Is the Holy Father predicting something apocalyptic, the Second Coming? "Certainly not," he responds. It is "not a matter of indulging in a new millenarianism; rather, it is aimed at an increased sensitivity to all that the Spirit is saying to the Church and to the Churches (cf. Rev. 2:7ff), as well as to individuals through charisms meant to serve the whole community. The purpose is to emphasize what the Spirit is suggesting to the different communities...cultures, societies and sound traditions. Despite appearances, humanity continues to await the revelation of the children of God and lives by this hope like a mother in labor...." [23]

There is a clear tension between the Pope's irrepressible Christian hope, and his sense of anxiety and foreboding at the moral and ethical confusion rampant in today's world. But he emphatically insists on the hope found through Jesus Christ, His Gospel, in the sacramental life of the Church, and the work of the Holy Spirit. The only thing that can dull the hope of the millennium is mankind's refusal of grace offered. As far as John Paul is concerned, the "great springtime of Christian life" will take place if Christians open themselves to the promptings of the Holy Spirit.

Tertio Millennio's Invitation

Tertio Millennio is a clear, challenging, and passionate invitation not only to Catholics, not only to Christians, not only to the three great monotheistic religions, but to the whole world to join in prayer and acts of charity and justice.

It invites us to seek out the faith of the first Christians who believed totally that eternal life came from the Messiah, his teaching, his sacrificial death and Resurrection. To grasp that we are allowed only a few years to accept and live this faith. To hold hard to the faith that sees life always approaching eternity. "For," as Paul reminds his converts struggling to hold and grow in this faith, "Salvation is nearer us now than when we first believed" (Rom. 13:11).
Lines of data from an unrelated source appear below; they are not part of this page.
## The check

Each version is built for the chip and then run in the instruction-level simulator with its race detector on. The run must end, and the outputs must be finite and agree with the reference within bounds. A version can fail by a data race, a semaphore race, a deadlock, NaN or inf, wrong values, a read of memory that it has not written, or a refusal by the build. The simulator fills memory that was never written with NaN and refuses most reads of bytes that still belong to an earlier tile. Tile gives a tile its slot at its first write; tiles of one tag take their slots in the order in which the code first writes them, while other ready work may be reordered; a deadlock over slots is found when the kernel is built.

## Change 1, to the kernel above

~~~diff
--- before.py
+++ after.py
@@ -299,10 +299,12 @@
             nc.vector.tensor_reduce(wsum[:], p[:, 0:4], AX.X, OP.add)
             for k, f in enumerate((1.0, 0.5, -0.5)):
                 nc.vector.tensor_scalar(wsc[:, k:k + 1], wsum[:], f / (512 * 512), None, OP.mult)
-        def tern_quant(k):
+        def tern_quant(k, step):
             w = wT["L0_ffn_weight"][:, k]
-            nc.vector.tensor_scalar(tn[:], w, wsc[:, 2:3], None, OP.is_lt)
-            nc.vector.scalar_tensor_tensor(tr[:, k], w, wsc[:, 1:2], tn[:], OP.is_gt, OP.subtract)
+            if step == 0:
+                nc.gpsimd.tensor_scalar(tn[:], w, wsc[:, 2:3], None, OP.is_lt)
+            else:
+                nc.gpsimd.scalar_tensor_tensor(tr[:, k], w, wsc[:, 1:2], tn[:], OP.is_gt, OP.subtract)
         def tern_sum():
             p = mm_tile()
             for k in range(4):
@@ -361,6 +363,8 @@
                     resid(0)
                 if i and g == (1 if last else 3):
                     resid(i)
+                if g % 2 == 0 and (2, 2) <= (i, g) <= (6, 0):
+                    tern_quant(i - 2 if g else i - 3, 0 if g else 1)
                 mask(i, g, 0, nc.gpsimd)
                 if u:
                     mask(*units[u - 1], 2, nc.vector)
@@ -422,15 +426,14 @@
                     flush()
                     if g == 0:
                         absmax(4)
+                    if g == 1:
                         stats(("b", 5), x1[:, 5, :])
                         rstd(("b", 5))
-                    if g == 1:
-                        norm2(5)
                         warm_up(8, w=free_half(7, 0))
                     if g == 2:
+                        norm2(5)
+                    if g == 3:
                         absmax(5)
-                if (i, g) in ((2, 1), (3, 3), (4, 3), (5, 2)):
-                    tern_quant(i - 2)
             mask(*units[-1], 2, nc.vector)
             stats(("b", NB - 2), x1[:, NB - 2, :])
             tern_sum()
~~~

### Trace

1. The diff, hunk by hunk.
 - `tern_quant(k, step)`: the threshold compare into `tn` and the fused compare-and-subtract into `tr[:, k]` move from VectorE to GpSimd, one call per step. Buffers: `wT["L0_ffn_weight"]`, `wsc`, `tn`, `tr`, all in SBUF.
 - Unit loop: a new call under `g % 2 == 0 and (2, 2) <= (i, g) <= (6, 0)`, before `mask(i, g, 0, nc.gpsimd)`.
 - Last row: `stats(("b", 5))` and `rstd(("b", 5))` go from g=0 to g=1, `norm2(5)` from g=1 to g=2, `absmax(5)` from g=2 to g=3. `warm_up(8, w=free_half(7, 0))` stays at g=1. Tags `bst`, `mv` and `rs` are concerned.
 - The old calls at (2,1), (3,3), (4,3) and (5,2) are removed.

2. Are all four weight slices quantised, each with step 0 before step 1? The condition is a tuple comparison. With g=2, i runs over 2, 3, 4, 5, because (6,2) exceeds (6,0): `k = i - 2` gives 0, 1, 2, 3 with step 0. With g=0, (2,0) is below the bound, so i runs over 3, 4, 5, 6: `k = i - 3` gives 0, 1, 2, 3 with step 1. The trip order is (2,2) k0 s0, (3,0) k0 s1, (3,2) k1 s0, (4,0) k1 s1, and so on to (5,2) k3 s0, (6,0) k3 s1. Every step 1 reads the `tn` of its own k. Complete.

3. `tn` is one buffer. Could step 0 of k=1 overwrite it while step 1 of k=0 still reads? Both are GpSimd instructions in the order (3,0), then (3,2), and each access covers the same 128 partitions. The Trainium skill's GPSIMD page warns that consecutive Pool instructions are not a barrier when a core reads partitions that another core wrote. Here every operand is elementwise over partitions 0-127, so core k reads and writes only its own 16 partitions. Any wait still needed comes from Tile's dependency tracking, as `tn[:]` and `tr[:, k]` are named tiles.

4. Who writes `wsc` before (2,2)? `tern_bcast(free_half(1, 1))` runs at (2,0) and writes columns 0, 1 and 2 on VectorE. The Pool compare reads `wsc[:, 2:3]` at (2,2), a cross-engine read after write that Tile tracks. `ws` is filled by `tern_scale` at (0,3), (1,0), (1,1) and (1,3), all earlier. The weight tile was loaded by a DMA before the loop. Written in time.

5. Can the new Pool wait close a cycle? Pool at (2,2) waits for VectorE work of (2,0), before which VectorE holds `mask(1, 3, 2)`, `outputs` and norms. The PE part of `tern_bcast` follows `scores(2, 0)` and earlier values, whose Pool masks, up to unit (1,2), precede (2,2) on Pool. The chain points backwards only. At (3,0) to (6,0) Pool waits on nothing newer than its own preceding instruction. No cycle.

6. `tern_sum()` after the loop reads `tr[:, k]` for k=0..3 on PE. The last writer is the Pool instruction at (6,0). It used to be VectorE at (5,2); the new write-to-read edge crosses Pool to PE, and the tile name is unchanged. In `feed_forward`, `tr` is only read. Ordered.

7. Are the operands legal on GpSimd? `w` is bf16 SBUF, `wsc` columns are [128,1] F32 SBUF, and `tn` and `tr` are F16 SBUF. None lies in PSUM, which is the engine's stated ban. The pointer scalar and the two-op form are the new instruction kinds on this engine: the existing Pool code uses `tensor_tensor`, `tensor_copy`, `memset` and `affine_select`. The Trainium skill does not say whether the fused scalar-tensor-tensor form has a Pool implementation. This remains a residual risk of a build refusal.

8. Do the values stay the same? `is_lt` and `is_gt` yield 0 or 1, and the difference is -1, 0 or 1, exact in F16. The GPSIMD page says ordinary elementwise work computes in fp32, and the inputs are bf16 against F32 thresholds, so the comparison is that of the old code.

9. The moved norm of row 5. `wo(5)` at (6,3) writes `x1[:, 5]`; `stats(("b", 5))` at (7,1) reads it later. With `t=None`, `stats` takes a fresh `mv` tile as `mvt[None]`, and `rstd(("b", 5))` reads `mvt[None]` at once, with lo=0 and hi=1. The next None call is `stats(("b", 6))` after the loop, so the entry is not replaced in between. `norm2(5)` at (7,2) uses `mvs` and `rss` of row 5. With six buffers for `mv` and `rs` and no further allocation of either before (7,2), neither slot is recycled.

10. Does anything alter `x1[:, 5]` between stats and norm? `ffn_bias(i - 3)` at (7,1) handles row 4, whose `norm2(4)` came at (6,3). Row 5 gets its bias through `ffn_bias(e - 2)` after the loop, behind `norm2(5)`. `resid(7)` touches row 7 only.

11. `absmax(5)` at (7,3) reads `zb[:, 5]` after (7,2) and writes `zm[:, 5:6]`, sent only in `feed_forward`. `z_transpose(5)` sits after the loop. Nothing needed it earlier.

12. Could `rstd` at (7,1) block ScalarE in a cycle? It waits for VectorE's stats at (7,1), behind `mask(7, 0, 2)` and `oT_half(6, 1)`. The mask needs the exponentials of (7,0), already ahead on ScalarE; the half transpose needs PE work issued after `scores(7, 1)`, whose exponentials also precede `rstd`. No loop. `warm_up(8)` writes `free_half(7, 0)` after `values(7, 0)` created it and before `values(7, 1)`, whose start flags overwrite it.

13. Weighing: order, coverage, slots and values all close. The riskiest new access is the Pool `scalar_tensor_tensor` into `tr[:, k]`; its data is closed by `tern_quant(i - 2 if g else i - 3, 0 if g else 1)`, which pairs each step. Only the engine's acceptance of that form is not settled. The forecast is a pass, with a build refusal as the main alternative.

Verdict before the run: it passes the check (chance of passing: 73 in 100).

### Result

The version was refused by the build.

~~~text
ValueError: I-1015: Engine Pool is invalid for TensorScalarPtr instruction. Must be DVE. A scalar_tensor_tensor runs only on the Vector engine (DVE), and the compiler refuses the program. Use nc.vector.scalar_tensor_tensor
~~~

We are told that the road to the Jubilee requires three years. It is an Advent road, apparently celebrating the new Advent which will connect the Incarnation and Nativity in Palestine 2000 years ago with the sense of its providential unfolding in the history of the Church and the world, an unfolding which will be variously recalled in the next few years.

The markings on this road are of many kinds. There are signs to Jerusalem and Rome, recollections of other Church jubilees, historical events, both global and local, but above all it is a personal and individual journey of faith for all who desire a deeper understanding of the Incarnation, their own existence, and the existence of all humanity. It is a journey that can be fixed with historical dates, 1 A.D. and 2000 A.D., yet it begins before time and ends in timelessness because it is concerned with Jesus Christ "the same yesterday and today" (Heb 13:8).

It is a pilgrimage of one life and of a lifetime, of an age, of the whole quest of mankind for the supernatural. Its goal is the Holy Door, the Door of Faith, once carved and polished to an almost heavenly splendor by the holy people of the past. But in our age the Holy Door has been almost covered with rot and corruption, almost forgotten. "Seared with trade; bleared, smeared with toil;/ And wears man's smudge and shares man's smell," in the words of poet Gerard Manley Hopkins. But the door is still there, and the Holy Father will symbolically re-open it and invite us in to mark the third millennium of Jesus' birth. Through the door the pilgrim will, each in his own way, each at his own pace, move towards the presence of the One, uncreated Creator, the all-good, all-just, all-loving God, the Being Who Is, the Redeemer and Sustainer of all life and living, the "seen and unseen, visible and invisible," the Father, Son, and Holy Spirit.

The great goal of the Holy Jubilee in John Paul II's eyes is not only to bring Christians into the unimaginable joy of this Presence, but to bring all peoples even from "the very ends of the earth." It is a vision worthy of the Gospels, worthy of the great prophets of the Old Testament, and worthy of this lost and confused generation. It is a key not only to John Paul II's pontificate, but a revelation of the mind and soul of the man.